#### Problem description
A word-for-word copy of the listing is needed. Retype it in full.
◆ ◆ ◆ ◆
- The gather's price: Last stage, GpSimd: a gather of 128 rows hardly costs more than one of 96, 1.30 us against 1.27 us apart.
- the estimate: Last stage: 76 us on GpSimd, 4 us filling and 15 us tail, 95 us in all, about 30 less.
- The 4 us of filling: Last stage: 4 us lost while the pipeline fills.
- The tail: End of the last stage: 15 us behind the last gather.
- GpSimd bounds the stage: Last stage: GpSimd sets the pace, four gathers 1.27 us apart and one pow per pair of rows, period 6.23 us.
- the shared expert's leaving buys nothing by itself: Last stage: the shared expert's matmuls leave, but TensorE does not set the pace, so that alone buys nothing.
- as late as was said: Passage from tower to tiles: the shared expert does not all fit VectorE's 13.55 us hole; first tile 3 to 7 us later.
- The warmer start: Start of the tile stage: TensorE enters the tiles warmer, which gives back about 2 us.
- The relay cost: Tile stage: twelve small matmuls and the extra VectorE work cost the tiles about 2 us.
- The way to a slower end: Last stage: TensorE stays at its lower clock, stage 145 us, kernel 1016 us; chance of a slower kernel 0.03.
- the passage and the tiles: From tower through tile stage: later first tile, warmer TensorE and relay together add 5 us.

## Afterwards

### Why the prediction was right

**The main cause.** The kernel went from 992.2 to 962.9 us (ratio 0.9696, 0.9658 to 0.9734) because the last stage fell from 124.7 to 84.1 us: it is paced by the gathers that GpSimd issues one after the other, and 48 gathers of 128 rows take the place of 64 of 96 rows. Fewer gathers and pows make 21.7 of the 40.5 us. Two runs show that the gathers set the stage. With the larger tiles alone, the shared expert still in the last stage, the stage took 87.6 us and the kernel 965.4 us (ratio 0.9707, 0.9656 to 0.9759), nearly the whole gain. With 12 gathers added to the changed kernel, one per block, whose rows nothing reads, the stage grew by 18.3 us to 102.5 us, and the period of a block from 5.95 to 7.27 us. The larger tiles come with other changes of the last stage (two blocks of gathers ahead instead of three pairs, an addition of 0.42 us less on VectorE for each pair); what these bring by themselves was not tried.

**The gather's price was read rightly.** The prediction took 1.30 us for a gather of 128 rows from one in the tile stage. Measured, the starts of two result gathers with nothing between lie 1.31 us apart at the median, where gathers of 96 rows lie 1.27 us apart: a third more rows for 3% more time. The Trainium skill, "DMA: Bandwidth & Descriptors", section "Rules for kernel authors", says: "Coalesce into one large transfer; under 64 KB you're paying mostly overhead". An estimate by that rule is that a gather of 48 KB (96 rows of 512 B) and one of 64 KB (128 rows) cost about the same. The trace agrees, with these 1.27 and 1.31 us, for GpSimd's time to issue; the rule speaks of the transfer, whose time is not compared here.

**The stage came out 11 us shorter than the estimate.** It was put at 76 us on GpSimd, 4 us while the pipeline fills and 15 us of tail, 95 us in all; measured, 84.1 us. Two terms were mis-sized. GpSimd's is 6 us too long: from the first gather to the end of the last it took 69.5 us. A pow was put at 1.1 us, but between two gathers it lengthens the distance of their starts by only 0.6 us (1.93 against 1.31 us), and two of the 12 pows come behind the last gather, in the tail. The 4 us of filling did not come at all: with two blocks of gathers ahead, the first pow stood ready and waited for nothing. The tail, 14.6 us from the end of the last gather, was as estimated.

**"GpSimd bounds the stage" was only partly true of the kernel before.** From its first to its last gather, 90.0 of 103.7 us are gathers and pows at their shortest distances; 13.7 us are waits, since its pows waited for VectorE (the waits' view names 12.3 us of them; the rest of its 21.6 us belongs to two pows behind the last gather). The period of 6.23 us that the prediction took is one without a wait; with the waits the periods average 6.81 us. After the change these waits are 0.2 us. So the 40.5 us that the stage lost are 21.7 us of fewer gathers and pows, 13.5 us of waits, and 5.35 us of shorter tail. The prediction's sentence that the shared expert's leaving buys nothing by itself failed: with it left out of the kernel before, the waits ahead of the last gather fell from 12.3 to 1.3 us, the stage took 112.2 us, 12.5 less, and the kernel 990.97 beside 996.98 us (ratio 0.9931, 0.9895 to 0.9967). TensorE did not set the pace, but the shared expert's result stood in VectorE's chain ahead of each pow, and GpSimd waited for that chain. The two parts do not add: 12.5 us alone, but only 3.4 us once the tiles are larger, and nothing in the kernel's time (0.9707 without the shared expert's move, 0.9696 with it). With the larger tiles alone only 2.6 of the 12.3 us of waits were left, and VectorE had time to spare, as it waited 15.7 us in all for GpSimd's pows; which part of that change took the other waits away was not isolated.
◆ ◆ ◆ ◆
#### Answer to the problem
- The gather's price: Last stage, GpSimd: a gather of 128 rows hardly costs more than one of 96, 1.30 us against 1.27 us apart.
- the estimate: Last stage: 76 us on GpSimd, 4 us filling and 15 us tail, 95 us in all, about 30 less.
- The 4 us of filling: Last stage: 4 us lost while the pipeline fills.
- The tail: End of the last stage: 15 us behind the last gather.
- GpSimd bounds the stage: Last stage: GpSimd sets the pace, four gathers 1.27 us apart and one pow per pair of rows, period 6.23 us.
- the shared expert's leaving buys nothing by itself: Last stage: the shared expert's matmuls leave, but TensorE does not set the pace, so that alone buys nothing.
- as late as was said: Passage from tower to tiles: the shared expert does not all fit VectorE's 13.55 us hole; first tile 3 to 7 us later.
- The warmer start: Start of the tile stage: TensorE enters the tiles warmer, which gives back about 2 us.
- The relay cost: Tile stage: twelve small matmuls and the extra VectorE work cost the tiles about 2 us.
- The way to a slower end: Last stage: TensorE stays at its lower clock, stage 145 us, kernel 1016 us; chance of a slower kernel 0.03.
- the passage and the tiles: From tower through tile stage: later first tile, warmer TensorE and relay together add 5 us.

## Afterwards

### Why the prediction was right

**The main cause.** The kernel went from 992.2 to 962.9 us (ratio 0.9696, 0.9658 to 0.9734) because the last stage fell from 124.7 to 84.1 us: it is paced by the gathers that GpSimd issues one after the other, and 48 gathers of 128 rows take the place of 64 of 96 rows. Fewer gathers and pows make 21.7 of the 40.5 us. Two runs show that the gathers set the stage. With the larger tiles alone, the shared expert still in the last stage, the stage took 87.6 us and the kernel 965.4 us (ratio 0.9707, 0.9656 to 0.9759), nearly the whole gain. With 12 gathers added to the changed kernel, one per block, whose rows nothing reads, the stage grew by 18.3 us to 102.5 us, and the period of a block from 5.95 to 7.27 us. The larger tiles come with other changes of the last stage (two blocks of gathers ahead instead of three pairs, an addition of 0.42 us less on VectorE for each pair); what these bring by themselves was not tried.

**The gather's price was read rightly.** The prediction took 1.30 us for a gather of 128 rows from one in the tile stage. Measured, the starts of two result gathers with nothing between lie 1.31 us apart at the median, where gathers of 96 rows lie 1.27 us apart: a third more rows for 3% more time. The Trainium skill, "DMA: Bandwidth & Descriptors", section "Rules for kernel authors", says: "Coalesce into one large transfer; under 64 KB you're paying mostly overhead". An estimate by that rule is that a gather of 48 KB (96 rows of 512 B) and one of 64 KB (128 rows) cost about the same. The trace agrees, with these 1.27 and 1.31 us, for GpSimd's time to issue; the rule speaks of the transfer, whose time is not compared here.

**The stage came out 11 us shorter than the estimate.** It was put at 76 us on GpSimd, 4 us while the pipeline fills and 15 us of tail, 95 us in all; measured, 84.1 us. Two terms were mis-sized. GpSimd's is 6 us too long: from the first gather to the end of the last it took 69.5 us. A pow was put at 1.1 us, but between two gathers it lengthens the distance of their starts by only 0.6 us (1.93 against 1.31 us), and two of the 12 pows come behind the last gather, in the tail. The 4 us of filling did not come at all: with two blocks of gathers ahead, the first pow stood ready and waited for nothing. The tail, 14.6 us from the end of the last gather, was as estimated.

**"GpSimd bounds the stage" was only partly true of the kernel before.** From its first to its last gather, 90.0 of 103.7 us are gathers and pows at their shortest distances; 13.7 us are waits, since its pows waited for VectorE (the waits' view names 12.3 us of them; the rest of its 21.6 us belongs to two pows behind the last gather). The period of 6.23 us that the prediction took is one without a wait; with the waits the periods average 6.81 us. After the change these waits are 0.2 us. So the 40.5 us that the stage lost are 21.7 us of fewer gathers and pows, 13.5 us of waits, and 5.35 us of shorter tail. The prediction's sentence that the shared expert's leaving buys nothing by itself failed: with it left out of the kernel before, the waits ahead of the last gather fell from 12.3 to 1.3 us, the stage took 112.2 us, 12.5 less, and the kernel 990.97 beside 996.98 us (ratio 0.9931, 0.9895 to 0.9967). TensorE did not set the pace, but the shared expert's result stood in VectorE's chain ahead of each pow, and GpSimd waited for that chain. The two parts do not add: 12.5 us alone, but only 3.4 us once the tiles are larger, and nothing in the kernel's time (0.9707 without the shared expert's move, 0.9696 with it). With the larger tiles alone only 2.6 of the 12.3 us of waits were left, and VectorE had time to spare, as it waited 15.7 us in all for GpSimd's pows; which part of that change took the other waits away was not isolated.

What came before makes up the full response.